:: Action item ::
Write out, word for word, every line from the one containing "The reference program's" through the final line of the records.

Stored data:

___

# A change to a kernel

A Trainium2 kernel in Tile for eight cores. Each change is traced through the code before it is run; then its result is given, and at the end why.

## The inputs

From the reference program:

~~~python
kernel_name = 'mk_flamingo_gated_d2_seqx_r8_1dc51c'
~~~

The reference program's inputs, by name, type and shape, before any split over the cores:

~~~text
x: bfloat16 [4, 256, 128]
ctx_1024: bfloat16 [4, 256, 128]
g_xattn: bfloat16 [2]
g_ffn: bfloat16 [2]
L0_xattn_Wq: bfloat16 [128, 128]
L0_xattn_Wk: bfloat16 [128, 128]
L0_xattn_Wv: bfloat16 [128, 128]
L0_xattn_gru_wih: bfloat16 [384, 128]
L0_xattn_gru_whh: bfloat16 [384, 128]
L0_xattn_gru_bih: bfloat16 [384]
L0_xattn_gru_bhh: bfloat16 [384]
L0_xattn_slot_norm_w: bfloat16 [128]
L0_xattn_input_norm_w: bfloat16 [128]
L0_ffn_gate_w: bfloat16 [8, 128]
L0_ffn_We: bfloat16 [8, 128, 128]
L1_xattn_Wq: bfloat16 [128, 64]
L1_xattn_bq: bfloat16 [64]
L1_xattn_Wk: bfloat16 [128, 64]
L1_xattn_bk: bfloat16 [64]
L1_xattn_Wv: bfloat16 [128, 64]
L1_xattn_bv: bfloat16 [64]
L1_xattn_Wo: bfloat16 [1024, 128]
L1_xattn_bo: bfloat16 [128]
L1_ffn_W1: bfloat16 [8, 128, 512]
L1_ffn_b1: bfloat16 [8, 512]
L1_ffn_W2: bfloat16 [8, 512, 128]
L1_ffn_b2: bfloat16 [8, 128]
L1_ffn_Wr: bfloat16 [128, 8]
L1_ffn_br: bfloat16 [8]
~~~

___

:: Your solution ::
The reference program's inputs, by name, type and shape, before any split over the cores:

~~~text
x: bfloat16 [4, 256, 128]
ctx_1024: bfloat16 [4, 256, 128]
g_xattn: bfloat16 [2]
g_ffn: bfloat16 [2]
L0_xattn_Wq: bfloat16 [128, 128]
L0_xattn_Wk: bfloat16 [128, 128]
L0_xattn_Wv: bfloat16 [128, 128]
L0_xattn_gru_wih: bfloat16 [384, 128]
L0_xattn_gru_whh: bfloat16 [384, 128]
L0_xattn_gru_bih: bfloat16 [384]
L0_xattn_gru_bhh: bfloat16 [384]
L0_xattn_slot_norm_w: bfloat16 [128]
L0_xattn_input_norm_w: bfloat16 [128]
L0_ffn_gate_w: bfloat16 [8, 128]
L0_ffn_We: bfloat16 [8, 128, 128]
L1_xattn_Wq: bfloat16 [128, 64]
L1_xattn_bq: bfloat16 [64]
L1_xattn_Wk: bfloat16 [128, 64]
L1_xattn_bk: bfloat16 [64]
L1_xattn_Wv: bfloat16 [128, 64]
L1_xattn_bv: bfloat16 [64]
L1_xattn_Wo: bfloat16 [1024, 128]
L1_xattn_bo: bfloat16 [128]
L1_ffn_W1: bfloat16 [8, 128, 512]
L1_ffn_b1: bfloat16 [8, 512]
L1_ffn_W2: bfloat16 [8, 512, 128]
L1_ffn_b2: bfloat16 [8, 128]
L1_ffn_Wr: bfloat16 [128, 8]
L1_ffn_br: bfloat16 [8]
~~~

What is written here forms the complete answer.